C’est donc la première distribution des rôles: la femme en tant que séductrice incitatrice au péché?

Effectivement, nous avons là déjà une catégorisation des sexes puisque l’acte qui mène à l’exclusion du Paradis est attribué à Eve. Mais revenons à la différence: elle existe à plusieurs niveaux. Sur le plan génétique et biologique, et pour le développement corporel et les fonctions de l’organisme, comme par exemple le métabolisme ou le système hormonal. Il y a aussi beaucoup de différences qui ont leurs origines dans les comportements culturels et sociétaux, au niveau de l’interprétation, de la manière d’agir ou du choix de la profession par exemple. Souvent, les deux domaines sont étroitement liés et difficilement dissociables.

Est-ce que les différences entre hommes et femmes se sont amenuisées, entre autres grâce à certaines mesures politiques?

Les mesures politiques ont pour objectif d’obtenir une égalité entre les hommes et les femmes. Dans le domaine de la santé, les possibilités d’appliquer cette égalité sont plus limitées. Par exemple, on ne peut pas répartir équitablement une grossesse entre l’homme et la femme... Mais les chances doivent être les mêmes au niveau de la santé, et ceci peut être obtenu par des mesures politiques.

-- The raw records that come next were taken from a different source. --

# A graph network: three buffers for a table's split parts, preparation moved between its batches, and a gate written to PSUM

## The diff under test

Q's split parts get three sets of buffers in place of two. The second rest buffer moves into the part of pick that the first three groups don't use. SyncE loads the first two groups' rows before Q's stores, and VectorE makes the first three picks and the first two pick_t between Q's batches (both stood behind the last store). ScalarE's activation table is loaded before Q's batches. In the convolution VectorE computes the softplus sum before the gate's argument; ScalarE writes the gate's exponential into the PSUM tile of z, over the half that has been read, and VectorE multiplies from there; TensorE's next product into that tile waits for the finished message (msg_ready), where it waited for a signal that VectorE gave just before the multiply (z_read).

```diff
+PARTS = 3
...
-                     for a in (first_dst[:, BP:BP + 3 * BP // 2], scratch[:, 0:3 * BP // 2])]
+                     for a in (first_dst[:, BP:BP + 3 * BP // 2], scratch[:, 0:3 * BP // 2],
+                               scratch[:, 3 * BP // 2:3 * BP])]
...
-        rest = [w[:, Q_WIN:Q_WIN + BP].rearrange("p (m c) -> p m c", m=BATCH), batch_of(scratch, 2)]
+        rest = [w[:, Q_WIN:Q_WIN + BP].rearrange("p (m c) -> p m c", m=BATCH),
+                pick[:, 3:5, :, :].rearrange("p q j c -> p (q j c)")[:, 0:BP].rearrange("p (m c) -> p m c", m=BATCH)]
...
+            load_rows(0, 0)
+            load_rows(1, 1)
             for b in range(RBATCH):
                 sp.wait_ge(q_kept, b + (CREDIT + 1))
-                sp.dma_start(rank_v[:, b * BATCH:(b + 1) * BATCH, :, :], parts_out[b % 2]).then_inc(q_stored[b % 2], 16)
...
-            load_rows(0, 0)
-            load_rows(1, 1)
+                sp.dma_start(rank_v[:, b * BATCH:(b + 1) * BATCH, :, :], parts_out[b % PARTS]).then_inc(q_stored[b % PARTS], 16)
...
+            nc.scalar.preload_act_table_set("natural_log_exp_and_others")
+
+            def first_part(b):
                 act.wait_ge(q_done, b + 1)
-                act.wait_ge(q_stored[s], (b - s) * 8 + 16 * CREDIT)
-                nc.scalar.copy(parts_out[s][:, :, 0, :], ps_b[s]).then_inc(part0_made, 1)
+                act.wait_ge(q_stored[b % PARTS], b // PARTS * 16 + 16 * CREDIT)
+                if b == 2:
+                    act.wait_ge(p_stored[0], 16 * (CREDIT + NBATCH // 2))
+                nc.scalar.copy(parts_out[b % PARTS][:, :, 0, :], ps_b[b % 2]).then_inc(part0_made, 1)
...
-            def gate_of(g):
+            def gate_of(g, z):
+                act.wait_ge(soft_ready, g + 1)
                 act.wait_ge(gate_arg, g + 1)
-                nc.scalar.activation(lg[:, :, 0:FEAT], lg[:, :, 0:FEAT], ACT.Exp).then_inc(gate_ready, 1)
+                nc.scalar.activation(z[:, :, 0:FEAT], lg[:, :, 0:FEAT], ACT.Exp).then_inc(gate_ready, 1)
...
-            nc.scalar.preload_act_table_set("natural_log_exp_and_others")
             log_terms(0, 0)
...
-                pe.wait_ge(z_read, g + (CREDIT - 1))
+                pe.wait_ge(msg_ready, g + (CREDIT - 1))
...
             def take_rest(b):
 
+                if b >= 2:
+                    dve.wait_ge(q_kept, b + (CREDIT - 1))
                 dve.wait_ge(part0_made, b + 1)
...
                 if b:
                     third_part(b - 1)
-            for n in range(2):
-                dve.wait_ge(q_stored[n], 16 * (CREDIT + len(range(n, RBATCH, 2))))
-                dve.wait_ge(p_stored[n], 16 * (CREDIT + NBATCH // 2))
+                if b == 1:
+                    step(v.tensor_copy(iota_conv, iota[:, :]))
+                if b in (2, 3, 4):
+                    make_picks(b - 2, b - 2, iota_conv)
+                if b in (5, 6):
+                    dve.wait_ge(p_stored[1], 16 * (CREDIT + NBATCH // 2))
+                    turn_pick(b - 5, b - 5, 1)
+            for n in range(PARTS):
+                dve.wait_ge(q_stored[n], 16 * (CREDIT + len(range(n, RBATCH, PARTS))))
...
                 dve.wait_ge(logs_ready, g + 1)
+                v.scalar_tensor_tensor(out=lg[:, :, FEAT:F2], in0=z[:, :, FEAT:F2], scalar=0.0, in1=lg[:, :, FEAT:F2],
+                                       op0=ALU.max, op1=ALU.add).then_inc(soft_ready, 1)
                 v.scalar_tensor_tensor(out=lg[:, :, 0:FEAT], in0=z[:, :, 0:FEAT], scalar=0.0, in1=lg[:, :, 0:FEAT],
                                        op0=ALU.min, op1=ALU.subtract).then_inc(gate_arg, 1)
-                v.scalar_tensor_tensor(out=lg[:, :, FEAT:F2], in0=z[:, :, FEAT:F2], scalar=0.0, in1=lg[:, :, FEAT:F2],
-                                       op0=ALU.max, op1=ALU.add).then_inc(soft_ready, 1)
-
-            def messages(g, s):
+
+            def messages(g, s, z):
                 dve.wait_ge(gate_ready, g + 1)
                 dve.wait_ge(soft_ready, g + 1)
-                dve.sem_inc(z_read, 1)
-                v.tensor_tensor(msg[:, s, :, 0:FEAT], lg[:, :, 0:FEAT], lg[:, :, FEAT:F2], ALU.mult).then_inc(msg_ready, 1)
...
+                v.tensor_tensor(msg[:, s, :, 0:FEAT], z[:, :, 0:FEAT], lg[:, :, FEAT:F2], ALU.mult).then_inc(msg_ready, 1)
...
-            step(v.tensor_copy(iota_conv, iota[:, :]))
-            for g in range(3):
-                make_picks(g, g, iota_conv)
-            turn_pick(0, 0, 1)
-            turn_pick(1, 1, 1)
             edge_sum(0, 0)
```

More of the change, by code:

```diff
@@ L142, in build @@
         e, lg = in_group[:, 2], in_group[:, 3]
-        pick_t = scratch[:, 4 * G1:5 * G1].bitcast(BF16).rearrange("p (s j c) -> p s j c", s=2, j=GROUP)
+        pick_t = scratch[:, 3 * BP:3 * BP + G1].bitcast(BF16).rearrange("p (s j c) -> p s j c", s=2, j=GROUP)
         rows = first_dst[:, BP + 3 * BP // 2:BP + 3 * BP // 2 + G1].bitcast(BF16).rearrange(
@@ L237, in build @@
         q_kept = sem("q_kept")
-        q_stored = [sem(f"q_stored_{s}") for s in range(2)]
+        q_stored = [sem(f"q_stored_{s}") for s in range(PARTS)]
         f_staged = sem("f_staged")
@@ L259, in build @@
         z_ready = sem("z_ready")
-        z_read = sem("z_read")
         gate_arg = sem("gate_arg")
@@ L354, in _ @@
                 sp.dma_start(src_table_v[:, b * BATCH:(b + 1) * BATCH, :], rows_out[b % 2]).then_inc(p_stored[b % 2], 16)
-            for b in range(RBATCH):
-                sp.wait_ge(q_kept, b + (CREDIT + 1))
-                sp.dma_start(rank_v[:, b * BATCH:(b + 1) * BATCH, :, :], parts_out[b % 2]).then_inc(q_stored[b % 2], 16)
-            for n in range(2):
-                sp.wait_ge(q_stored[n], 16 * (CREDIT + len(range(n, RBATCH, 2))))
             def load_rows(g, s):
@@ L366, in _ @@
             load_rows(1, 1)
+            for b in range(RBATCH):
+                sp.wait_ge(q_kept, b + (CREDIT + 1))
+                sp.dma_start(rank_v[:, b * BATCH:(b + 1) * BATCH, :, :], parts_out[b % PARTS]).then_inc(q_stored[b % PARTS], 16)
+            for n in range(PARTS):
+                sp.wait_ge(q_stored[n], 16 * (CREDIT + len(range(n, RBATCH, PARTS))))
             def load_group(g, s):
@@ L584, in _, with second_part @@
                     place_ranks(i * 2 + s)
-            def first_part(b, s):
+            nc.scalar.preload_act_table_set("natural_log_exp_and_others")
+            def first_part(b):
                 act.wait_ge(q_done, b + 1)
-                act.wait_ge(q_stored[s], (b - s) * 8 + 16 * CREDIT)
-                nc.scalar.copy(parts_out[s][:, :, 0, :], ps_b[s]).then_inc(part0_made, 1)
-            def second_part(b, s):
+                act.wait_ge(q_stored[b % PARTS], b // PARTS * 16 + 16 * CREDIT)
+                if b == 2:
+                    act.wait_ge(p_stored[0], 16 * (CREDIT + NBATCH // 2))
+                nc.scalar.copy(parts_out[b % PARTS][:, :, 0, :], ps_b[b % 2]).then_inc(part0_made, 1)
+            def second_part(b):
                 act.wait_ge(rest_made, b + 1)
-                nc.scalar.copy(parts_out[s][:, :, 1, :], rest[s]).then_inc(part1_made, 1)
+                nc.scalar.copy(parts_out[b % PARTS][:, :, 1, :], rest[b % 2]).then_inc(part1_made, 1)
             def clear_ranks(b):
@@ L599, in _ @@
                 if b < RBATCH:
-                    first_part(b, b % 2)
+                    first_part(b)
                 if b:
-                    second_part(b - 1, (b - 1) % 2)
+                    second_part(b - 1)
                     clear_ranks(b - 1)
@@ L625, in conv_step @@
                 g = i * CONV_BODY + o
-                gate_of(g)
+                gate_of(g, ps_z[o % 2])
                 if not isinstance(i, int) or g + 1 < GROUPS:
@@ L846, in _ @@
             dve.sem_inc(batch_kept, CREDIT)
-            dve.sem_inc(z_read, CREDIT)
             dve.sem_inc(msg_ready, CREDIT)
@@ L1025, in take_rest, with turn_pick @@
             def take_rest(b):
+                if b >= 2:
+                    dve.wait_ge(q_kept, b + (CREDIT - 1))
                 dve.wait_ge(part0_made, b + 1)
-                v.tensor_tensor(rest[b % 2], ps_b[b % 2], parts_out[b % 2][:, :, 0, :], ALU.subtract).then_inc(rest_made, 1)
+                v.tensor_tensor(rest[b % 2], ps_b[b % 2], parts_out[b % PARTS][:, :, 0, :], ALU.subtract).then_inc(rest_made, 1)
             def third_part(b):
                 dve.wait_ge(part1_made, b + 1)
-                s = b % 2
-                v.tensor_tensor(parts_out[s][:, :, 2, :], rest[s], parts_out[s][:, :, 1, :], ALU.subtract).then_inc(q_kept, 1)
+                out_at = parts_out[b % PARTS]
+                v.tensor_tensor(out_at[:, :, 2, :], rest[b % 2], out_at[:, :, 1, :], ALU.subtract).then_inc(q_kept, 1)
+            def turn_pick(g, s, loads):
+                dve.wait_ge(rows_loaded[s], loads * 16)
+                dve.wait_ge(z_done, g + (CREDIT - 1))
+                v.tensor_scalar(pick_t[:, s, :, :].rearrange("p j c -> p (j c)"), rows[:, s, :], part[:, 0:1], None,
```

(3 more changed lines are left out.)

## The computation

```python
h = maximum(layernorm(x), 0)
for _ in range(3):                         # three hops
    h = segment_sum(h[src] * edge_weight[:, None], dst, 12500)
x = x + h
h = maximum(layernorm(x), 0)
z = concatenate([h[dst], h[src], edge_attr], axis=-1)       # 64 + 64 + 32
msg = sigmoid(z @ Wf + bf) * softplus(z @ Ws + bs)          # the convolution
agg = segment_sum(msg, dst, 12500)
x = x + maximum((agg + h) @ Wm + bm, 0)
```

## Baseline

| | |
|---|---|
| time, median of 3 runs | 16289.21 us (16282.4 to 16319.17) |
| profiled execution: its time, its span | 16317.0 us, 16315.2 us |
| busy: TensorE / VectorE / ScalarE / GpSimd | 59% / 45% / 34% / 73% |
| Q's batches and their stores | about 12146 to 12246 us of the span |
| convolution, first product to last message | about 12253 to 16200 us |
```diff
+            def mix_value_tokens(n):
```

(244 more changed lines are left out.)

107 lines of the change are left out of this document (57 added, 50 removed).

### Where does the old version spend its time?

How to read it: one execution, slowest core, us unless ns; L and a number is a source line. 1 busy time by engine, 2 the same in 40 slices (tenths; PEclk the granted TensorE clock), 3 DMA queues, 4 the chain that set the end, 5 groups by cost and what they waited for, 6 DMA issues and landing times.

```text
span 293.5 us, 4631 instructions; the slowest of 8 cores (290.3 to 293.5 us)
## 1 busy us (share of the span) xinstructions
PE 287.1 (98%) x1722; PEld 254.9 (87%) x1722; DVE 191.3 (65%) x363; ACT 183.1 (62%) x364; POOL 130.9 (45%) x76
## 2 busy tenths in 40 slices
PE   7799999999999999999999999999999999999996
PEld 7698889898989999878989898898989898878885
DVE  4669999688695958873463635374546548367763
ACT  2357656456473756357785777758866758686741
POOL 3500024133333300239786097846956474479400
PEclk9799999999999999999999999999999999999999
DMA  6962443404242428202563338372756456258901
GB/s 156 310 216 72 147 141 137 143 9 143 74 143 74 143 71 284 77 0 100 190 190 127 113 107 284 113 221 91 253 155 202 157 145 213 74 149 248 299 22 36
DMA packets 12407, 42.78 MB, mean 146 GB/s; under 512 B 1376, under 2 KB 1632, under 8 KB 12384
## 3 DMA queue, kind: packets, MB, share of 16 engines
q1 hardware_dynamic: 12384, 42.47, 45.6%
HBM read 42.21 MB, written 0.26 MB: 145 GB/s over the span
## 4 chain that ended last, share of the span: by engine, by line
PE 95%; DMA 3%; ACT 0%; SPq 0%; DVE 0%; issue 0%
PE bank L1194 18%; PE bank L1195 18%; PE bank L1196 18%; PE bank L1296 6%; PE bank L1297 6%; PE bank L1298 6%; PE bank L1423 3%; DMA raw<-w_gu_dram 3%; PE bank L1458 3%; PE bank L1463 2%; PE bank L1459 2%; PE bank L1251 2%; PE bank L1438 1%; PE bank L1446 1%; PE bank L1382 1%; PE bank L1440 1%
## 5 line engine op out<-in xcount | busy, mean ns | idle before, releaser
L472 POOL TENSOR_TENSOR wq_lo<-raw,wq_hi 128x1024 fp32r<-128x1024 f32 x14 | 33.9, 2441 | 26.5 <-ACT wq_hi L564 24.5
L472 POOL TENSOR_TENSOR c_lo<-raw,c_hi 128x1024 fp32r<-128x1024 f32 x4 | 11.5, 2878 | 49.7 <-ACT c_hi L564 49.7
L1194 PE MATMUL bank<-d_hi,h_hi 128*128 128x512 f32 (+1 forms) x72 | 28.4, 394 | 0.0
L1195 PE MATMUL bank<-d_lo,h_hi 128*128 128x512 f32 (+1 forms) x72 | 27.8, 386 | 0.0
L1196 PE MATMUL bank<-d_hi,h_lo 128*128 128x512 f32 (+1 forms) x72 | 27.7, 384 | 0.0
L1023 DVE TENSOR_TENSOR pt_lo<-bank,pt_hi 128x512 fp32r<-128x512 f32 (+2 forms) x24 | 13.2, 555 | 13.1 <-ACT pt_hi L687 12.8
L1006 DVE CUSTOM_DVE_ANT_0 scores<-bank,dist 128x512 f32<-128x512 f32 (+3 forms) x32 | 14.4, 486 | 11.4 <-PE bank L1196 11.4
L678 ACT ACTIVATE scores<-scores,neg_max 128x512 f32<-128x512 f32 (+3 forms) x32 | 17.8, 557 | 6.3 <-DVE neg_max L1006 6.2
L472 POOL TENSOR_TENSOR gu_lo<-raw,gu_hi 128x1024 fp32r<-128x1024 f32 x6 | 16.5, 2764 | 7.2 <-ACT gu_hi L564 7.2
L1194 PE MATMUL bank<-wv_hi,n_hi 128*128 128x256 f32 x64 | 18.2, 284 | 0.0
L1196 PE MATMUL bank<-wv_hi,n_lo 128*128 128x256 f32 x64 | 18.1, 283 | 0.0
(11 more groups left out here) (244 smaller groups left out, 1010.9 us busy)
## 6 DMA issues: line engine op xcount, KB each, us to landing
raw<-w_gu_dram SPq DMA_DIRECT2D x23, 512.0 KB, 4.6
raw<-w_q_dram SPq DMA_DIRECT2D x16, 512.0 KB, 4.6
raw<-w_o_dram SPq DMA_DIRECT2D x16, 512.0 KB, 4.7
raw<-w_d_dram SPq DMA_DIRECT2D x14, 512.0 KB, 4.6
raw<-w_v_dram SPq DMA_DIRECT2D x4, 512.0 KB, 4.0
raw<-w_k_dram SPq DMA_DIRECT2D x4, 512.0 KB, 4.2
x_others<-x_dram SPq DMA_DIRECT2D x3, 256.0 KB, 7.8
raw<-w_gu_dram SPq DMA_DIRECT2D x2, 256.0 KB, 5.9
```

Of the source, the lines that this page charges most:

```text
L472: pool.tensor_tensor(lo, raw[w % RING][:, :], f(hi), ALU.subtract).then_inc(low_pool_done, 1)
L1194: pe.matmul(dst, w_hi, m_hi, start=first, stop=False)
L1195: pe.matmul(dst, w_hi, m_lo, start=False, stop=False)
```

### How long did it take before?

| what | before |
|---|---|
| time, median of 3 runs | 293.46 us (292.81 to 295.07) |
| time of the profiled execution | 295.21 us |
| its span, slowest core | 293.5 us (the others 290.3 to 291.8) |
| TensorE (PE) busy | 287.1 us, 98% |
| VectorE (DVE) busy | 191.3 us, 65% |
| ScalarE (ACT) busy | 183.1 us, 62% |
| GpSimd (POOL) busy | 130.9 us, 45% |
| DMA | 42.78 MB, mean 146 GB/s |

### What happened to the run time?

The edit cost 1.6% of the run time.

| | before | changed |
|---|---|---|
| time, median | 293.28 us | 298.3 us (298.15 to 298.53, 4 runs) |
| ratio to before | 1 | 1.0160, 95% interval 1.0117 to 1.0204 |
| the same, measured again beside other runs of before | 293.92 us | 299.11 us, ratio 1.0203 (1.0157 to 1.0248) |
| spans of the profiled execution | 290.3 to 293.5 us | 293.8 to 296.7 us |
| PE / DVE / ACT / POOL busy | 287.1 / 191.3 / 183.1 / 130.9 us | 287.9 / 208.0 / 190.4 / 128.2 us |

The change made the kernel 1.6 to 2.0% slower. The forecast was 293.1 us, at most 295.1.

A quel endroit peut-on agir?

La différence la plus connue réside dans l’espérance de vie. Elle a passé durant le dernier siècle de 50 à 80 ans, et de manière plus prononcée pour les femmes des pays occidentaux que pour les hommes. Dans les années 90, la différence en Suisse entre les hommes et les femmes était de sept ans. Les hommes vivaient à l’époque sept ans de moins que les femmes. Cette différence a diminué. Depuis 2012, la différence est de quatre ans. Ceci à cause d’une amélioration chez les hommes, un recul des suicides et des décès suite à un problème cardio-vasculaire ou un cancer. Dans ces domaines, il est possible de réduire les différences les plus importantes liées à des décès prématurés. Chose plus difficile dans d’autres secteurs comme celui de la reproduction. Les grossesses non désirées, les problèmes en relation avec la menstruation, les maladies gynécologiques cancéreuses jouent un rôle important déjà dans la vie des femmes jeunes. De manière analogue, des problèmes spécifiques au sexe apparaissent aussi plus tard dans la vie des hommes, c’est le cas du cancer de la prostate par exemple.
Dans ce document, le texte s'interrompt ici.